I’m going to output all the plots in a smaller size for the benefit of you the readers. I’m doing that via RMarkdown and it won’t happen automatically for you if you download and use the code. I’ll be using , fig.width=4.5, fig.height=2
Background and catch-up
Some quick setup. In a few paragraphs I’ll add lines to the function so you don’t have to run the setup code, but for now…
library(dplyr) library(ggplot2) library(microbenchmark) theme_set(theme_bw()) # set theme to my personal preference
We originally started with a simple task using dplyr
and ggplot2
in
the console. Take two of the mtcars
variables, in this case am
and
cyl
, and conduct a cross tabulation and then plot it. Since it’s the
sort of thing I’m likely to do often seemed like a good candidate to
write a function for.
### with dplyr and ggplot manually mtcars %>% filter(!is.na(am), !is.na(cyl)) %>% group_by(am,cyl) %>% count() %>% ggplot(aes(fill=am, y=n, x=cyl)) + geom_bar(position="dodge", stat="identity")
By the end of the last post we had accomplished the following tasks:
- Our function (called
PlotMe
) was a lot more robust. It checked for basic user entry errors, added a useful plot title and generally did what we wanted. - Along the way we learned the “tricks” of working with
dplyr
andggplot2
inside of functions. - It allowed the user to choose the plot type from among three options
- We could feed it a pair of bare variable names e.g.
am
&vs
or through a helper we could also feed it multiple column numbers from the data frame and it would produce plots of all the combinations.
Here’s the PlotMeX
function as we left it (with error checking removed
for clarity). If you’re not familiar with enquo
or the !!
notation
please refer back to an earlier post
here.
PlotMeX <- function(dataframe, x, y, plottype = "side"){ switch(plottype, side = list(geom_bar(position="dodge", stat="identity"), ylab("Count")) -> whichbar, stack = list(geom_bar(stat="identity"), ylab("Count")) -> whichbar, percent = list(geom_bar(stat="identity", position="fill"), ylab("Percent")) -> whichbar ) aaa <- enquo(x) bbb <- enquo(y) dfname <- enquo(dataframe) dataframe %>% filter(!is.na(!! aaa), !is.na(!! bbb)) %>% mutate(!!quo_name(aaa) := factor(!!aaa), !!quo_name(bbb) := factor(!!bbb)) %>% group_by(!! aaa,!! bbb) %>% count() %>% ggplot(aes_(fill=aaa, y=~n, x=bbb)) + whichbar + ggtitle(bquote("Crosstabs"*.(dfname)*.(aaa)~"by"*.(bbb))) -> p plot(p) } PlotMeX(mtcars, am, vs, "stack")

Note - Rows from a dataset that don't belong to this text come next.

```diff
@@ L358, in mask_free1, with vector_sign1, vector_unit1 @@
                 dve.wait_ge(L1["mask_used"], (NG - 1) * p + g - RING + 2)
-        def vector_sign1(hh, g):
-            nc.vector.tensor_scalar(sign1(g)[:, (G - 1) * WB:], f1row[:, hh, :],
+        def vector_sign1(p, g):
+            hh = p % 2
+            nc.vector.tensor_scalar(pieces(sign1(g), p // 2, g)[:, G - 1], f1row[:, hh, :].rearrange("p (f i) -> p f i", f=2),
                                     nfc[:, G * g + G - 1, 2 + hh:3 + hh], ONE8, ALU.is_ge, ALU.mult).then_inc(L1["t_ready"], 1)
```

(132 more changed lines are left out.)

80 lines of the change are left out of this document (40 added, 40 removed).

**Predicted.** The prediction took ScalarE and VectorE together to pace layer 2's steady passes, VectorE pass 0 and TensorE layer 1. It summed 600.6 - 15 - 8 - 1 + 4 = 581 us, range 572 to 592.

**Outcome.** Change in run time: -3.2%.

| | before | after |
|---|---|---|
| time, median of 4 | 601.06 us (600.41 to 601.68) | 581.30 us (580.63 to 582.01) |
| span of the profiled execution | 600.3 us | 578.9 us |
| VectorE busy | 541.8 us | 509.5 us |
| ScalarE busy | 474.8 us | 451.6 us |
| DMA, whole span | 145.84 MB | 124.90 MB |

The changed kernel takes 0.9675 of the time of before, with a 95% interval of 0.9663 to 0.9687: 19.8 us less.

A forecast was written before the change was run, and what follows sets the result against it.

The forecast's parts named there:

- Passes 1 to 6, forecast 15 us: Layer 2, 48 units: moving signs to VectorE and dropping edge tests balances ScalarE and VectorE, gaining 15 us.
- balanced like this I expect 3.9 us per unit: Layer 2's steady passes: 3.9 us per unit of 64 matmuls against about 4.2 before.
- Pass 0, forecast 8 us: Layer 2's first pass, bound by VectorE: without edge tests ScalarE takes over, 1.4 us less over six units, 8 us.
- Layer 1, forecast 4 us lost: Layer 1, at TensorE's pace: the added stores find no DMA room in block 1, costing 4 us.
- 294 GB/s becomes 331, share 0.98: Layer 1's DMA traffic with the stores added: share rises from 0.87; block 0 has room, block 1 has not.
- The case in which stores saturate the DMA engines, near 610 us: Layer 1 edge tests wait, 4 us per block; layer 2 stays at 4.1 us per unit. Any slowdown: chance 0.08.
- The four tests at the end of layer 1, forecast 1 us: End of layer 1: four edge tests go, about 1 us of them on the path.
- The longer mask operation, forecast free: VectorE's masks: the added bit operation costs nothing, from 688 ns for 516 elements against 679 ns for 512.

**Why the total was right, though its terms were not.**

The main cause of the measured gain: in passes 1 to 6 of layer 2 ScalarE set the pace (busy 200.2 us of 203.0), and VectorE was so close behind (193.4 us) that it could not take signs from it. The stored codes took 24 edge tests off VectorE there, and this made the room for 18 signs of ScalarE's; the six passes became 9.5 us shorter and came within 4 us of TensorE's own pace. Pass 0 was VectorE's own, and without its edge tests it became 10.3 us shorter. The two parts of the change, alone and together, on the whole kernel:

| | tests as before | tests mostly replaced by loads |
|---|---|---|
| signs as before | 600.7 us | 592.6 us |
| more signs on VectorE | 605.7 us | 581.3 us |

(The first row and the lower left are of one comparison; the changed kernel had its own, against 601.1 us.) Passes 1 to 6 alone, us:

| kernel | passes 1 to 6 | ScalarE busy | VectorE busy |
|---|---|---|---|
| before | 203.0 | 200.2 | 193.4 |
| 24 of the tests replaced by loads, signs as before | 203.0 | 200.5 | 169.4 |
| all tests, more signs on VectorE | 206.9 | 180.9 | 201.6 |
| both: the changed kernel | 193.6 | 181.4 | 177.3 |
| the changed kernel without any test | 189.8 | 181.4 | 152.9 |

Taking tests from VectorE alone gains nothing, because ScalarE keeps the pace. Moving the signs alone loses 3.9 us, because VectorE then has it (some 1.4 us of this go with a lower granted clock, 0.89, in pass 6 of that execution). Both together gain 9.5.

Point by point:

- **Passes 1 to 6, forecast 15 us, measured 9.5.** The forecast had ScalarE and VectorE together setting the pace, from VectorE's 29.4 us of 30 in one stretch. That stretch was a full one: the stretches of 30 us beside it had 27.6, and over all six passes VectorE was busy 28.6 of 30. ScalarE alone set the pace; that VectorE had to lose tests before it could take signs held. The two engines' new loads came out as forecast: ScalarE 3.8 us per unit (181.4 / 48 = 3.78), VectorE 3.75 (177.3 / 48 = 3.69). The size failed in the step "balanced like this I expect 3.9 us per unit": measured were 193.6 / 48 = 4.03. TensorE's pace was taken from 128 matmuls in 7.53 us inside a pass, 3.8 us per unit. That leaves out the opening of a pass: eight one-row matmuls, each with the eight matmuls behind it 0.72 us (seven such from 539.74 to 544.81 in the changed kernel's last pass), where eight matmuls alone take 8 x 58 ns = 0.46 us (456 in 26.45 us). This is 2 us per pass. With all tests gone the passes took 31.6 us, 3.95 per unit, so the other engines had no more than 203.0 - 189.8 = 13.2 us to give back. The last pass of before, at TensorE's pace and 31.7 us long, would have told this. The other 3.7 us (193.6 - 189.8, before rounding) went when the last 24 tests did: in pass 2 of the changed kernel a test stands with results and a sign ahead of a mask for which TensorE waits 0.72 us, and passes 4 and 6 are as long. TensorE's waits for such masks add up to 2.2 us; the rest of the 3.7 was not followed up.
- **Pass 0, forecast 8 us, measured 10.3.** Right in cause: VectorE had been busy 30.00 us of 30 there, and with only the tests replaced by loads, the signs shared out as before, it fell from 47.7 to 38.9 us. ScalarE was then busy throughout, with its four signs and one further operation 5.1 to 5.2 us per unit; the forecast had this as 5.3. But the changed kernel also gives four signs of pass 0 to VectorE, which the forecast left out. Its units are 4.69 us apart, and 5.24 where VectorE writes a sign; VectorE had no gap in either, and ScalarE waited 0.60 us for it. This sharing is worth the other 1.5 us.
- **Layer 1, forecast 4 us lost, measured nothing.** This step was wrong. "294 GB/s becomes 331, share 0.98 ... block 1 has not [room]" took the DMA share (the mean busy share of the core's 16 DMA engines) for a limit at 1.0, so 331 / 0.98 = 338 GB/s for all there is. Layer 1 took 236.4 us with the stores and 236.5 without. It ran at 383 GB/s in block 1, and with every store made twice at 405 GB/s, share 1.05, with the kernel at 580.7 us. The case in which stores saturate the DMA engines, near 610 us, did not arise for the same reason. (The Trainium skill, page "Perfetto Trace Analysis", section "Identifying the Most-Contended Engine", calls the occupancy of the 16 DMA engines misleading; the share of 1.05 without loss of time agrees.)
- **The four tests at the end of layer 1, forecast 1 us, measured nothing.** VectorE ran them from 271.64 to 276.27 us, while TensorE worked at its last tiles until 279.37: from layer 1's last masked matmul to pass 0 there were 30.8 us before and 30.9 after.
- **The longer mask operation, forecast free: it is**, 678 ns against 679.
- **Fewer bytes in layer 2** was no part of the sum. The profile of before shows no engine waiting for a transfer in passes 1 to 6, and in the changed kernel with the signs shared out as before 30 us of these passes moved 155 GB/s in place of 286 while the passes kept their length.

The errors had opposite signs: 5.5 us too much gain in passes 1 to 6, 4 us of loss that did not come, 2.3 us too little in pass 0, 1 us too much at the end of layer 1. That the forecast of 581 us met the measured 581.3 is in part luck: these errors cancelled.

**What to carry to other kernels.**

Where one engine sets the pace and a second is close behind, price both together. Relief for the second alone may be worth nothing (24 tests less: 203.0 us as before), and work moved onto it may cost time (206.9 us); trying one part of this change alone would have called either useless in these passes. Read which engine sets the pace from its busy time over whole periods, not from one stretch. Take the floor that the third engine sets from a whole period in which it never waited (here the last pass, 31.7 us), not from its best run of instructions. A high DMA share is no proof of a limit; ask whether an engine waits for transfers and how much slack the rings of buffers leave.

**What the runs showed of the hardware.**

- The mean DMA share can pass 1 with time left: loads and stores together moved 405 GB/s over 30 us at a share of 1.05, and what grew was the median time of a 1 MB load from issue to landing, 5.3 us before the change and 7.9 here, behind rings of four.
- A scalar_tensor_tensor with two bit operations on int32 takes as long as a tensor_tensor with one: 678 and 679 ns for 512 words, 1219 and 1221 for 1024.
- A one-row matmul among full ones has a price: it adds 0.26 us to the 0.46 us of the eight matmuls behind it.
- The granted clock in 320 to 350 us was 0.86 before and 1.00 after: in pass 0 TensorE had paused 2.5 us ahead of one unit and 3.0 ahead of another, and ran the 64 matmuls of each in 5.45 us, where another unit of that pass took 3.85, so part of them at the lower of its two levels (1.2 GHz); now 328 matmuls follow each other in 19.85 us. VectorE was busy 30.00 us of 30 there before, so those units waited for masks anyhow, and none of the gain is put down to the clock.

PlotMeX(mtcars, am, vs, "percent")
PlotMeX(esoph, alcgp, tobgp, "side")
As you can see it works fine as far as we can tell on the mtcars
data
set as well as the esoph
dataset (which is also smallish). The problem
I discovered was that it was gross in performing on bigger datasets.
Especially if I fed it to mapply
. Made no sense since I was not
plotting a full dataset I was plotting the crosstab data which is
already summarized and doesn’t have a lot of rows or columns. Something
was wrong.
What went wrong
Turns out I made two mistakes. Both of them had to do with how much data
I was accumulating especially over larger data sets or over repetitions.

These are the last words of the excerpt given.